In: Chemistry
Question to answer after EXPERIMENT OF SPECTROPHOTOMETRIC DETERMINATION OF TRACE Fe
Principles The purpose of this experiment is to determine the concentration of iron present as a trace constituent (ppm) in an aqueous sample by a spectrophotometric method. One of the most sensitive methods for the determination of iron involves the formation of the orange-red iron (II) orthophenanthroline complex. This complex has an absorption maximum at 508 nm, is stable over a long period of time, and follows Beer's Law quite faithfully.
The chemistry involved is straightforward. Hydroxylamine hydrochloride is used to reduce all Fe3+ present to Fe2+. Since orthophenanthroline (abbreviated as phen) is a weak base and an acid medium must be used in order to prevent precipitation of the iron as Fe(OH)2, the principal complexing species is the phenanthrolium ion (phenH+ ). The complex formation reaction:
Fe2+ + 3phenH+ ο Fe(phen)3 2+ + 3H+
has an equilibrium constant of 2.5 x 106 , so complex formation may be considered quantitative. Although pH control is not essential, too high of an H+ concentration (pH<2) can inhibit formation of the complex, while too high of a pH can cause the loss of iron by precipitation. Thus, the solution is buffered to be to about a pH of 3.5.
Since the system obeys Beer's Law, above, a plot of absorbance at 508 nm versus iron concentration yields a straight line. Thus, one can prepare a set of standard solutions of known concentrations, establish a straight line, and prepare the unknown solution in exactly the same way.

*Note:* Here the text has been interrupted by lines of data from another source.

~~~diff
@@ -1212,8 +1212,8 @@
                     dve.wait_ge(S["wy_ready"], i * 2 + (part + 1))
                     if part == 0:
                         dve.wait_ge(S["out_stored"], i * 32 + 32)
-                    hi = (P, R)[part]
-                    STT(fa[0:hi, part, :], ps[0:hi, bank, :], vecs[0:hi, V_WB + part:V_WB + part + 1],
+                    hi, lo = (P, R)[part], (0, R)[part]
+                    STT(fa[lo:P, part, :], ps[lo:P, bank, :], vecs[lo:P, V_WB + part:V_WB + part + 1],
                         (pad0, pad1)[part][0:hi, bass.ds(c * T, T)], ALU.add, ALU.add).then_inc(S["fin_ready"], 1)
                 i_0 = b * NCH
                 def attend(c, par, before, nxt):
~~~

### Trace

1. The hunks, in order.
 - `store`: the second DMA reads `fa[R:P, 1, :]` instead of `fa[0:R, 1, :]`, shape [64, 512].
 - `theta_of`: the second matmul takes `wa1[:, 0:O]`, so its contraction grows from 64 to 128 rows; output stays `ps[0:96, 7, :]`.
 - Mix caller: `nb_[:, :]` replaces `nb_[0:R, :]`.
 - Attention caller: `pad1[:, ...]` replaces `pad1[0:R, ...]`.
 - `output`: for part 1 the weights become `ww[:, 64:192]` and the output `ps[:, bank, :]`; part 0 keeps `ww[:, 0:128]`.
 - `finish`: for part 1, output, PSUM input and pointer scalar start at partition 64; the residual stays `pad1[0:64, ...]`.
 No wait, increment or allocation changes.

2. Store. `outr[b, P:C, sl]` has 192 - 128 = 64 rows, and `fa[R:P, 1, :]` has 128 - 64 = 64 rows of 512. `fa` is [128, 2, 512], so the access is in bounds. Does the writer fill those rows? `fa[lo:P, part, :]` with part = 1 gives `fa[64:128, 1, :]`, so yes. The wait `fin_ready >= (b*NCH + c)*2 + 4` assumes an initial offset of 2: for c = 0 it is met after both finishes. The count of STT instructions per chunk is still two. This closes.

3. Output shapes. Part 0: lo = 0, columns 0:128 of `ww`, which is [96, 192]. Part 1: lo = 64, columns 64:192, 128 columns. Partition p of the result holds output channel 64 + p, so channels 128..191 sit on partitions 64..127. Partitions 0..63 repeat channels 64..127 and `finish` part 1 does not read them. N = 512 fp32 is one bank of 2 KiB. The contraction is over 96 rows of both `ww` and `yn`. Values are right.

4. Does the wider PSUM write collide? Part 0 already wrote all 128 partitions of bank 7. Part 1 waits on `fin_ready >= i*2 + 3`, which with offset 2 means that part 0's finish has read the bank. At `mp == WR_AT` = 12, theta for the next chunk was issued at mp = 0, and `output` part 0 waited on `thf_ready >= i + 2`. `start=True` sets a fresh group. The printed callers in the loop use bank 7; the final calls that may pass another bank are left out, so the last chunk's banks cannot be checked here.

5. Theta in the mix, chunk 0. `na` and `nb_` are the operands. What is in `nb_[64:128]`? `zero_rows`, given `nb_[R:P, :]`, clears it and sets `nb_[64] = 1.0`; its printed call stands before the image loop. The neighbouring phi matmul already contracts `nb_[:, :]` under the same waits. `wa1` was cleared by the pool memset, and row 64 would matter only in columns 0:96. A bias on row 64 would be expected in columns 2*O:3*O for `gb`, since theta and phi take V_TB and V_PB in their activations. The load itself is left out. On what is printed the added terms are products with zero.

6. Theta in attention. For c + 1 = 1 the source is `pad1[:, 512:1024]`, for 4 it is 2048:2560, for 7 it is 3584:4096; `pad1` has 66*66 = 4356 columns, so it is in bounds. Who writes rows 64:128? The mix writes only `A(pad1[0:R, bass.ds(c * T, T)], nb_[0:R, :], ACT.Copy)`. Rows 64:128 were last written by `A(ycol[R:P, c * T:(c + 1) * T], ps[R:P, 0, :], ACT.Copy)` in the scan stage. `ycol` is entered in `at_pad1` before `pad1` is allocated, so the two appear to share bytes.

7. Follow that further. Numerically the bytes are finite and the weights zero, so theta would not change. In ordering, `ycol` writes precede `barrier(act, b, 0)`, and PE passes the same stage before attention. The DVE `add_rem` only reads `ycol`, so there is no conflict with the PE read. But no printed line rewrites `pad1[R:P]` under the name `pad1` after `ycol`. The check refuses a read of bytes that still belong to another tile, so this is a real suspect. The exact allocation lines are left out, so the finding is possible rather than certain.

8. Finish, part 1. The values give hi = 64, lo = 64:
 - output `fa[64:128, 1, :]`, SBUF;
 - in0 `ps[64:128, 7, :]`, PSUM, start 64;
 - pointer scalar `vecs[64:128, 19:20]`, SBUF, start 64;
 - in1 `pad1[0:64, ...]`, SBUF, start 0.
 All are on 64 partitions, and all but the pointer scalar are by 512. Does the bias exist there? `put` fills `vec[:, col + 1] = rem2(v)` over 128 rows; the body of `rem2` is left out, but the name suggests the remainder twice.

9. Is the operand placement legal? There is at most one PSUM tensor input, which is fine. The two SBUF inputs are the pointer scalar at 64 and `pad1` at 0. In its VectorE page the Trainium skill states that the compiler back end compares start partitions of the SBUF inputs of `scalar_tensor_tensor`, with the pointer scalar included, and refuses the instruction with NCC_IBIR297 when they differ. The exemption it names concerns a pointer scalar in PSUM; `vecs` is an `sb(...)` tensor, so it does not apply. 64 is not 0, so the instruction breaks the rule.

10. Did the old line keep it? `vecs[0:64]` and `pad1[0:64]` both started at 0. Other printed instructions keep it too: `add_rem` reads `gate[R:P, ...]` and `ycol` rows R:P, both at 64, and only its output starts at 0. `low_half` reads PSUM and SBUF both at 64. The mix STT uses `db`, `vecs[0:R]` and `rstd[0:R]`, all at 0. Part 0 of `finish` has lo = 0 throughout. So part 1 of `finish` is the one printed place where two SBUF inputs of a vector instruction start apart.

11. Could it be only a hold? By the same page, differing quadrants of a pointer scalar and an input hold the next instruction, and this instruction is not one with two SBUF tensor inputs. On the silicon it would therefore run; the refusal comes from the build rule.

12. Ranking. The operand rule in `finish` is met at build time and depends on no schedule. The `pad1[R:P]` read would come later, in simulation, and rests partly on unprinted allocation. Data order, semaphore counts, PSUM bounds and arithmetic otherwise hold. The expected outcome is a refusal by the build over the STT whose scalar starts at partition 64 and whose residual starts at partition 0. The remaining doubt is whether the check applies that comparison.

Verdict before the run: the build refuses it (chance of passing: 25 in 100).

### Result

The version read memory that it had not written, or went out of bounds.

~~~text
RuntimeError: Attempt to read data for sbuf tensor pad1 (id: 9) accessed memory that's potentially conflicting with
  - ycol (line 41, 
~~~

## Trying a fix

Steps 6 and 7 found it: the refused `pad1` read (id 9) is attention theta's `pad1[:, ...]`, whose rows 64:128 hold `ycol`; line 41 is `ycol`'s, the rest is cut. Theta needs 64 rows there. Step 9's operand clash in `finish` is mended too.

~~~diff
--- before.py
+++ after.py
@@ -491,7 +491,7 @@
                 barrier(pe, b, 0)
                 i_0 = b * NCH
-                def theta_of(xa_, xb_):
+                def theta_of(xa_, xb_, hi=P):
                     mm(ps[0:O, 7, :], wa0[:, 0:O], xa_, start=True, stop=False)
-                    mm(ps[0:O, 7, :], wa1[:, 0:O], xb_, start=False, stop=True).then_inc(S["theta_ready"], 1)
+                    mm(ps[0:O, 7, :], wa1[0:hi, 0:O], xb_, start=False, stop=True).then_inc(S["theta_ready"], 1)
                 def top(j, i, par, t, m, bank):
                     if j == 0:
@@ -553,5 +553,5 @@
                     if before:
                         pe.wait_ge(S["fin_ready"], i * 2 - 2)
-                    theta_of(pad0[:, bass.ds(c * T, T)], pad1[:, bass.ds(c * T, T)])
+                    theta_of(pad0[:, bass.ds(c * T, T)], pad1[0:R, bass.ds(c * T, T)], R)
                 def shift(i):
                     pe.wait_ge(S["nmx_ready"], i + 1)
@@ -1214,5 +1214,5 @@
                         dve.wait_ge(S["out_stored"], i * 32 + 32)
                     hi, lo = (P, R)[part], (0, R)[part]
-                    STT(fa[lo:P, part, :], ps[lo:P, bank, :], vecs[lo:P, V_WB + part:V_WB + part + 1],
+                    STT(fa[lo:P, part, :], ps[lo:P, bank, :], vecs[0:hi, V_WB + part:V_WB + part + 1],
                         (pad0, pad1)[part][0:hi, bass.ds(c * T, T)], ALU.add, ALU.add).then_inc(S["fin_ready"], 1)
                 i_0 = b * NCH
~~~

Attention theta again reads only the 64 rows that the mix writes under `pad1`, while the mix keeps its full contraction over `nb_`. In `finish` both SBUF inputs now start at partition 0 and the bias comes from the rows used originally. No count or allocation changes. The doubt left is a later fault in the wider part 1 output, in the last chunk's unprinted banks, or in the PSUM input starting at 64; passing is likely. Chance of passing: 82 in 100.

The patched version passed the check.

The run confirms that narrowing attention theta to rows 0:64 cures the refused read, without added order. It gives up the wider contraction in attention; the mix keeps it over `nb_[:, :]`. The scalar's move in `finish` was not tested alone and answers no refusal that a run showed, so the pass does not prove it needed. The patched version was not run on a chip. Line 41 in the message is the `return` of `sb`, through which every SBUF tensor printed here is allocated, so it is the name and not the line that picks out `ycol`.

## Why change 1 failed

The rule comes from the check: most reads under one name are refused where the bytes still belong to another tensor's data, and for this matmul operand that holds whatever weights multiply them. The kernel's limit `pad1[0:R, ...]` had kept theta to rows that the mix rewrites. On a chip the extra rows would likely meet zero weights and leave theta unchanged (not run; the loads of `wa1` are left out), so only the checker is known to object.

If the absorbance of the unknown solution is measured, the unknown concentration may be determined from the analytical curve generated with the standard solutions.
Questions:
1. The ferrous ammonium sulfate used as a standard in this experiment is not of primary standard quality, yet you were not instructed to standardize this reagent 81 before use. Why is it not necessary to standardize this analytical reagent before use in this experiment? Explain.
2. Describe two reasons why deviations to Beer's Law (i.e. nonlinearity) can occur.
3. The sensitivity of spectrophotometric methods can greatly exceed sensitivities attainable with classical wet chemical methods. How do the Fe concentrations analyzed in this spectrophotometric experiment compare with the Fe concentrations used in the redox titration experiment? Be quantitative!
1. Ferrous ammonium sulfate does not decompose upon standing or absorb moisture. So the weight measured for it corressponds exactly to the amount taken. That is 1 mole of Ferrous ammonium sulfate will have 1 mole of Fe in it. The salt is stable under all working conditions and no change in concentration of it is seen and thus it is not necessary to stardardize this reagent before use.
2. As the precipitation is quantitative, the concentration of Fe in solution may be too high to apply Beer's law prperly. Remember Beer's law works for dilute solutions only. As concentration goes up it deviates from Beer's law. If the pH is not controlled well we may end up with very low concentration of Fe in solution. Again at extremely low concentrations Beer's law does not obey and we would see deviation from Beer's law.
3. By spectometric method the Fe concentration analyzed can be relatively low and accurate. Since even a small change in concentration would result in high change in absorbance values. On the other hand in redox titrations they tend to vary with every titration reading done. Also comparatievely the amount or concentration detetcted in redox is higher than in spectrometric experiments.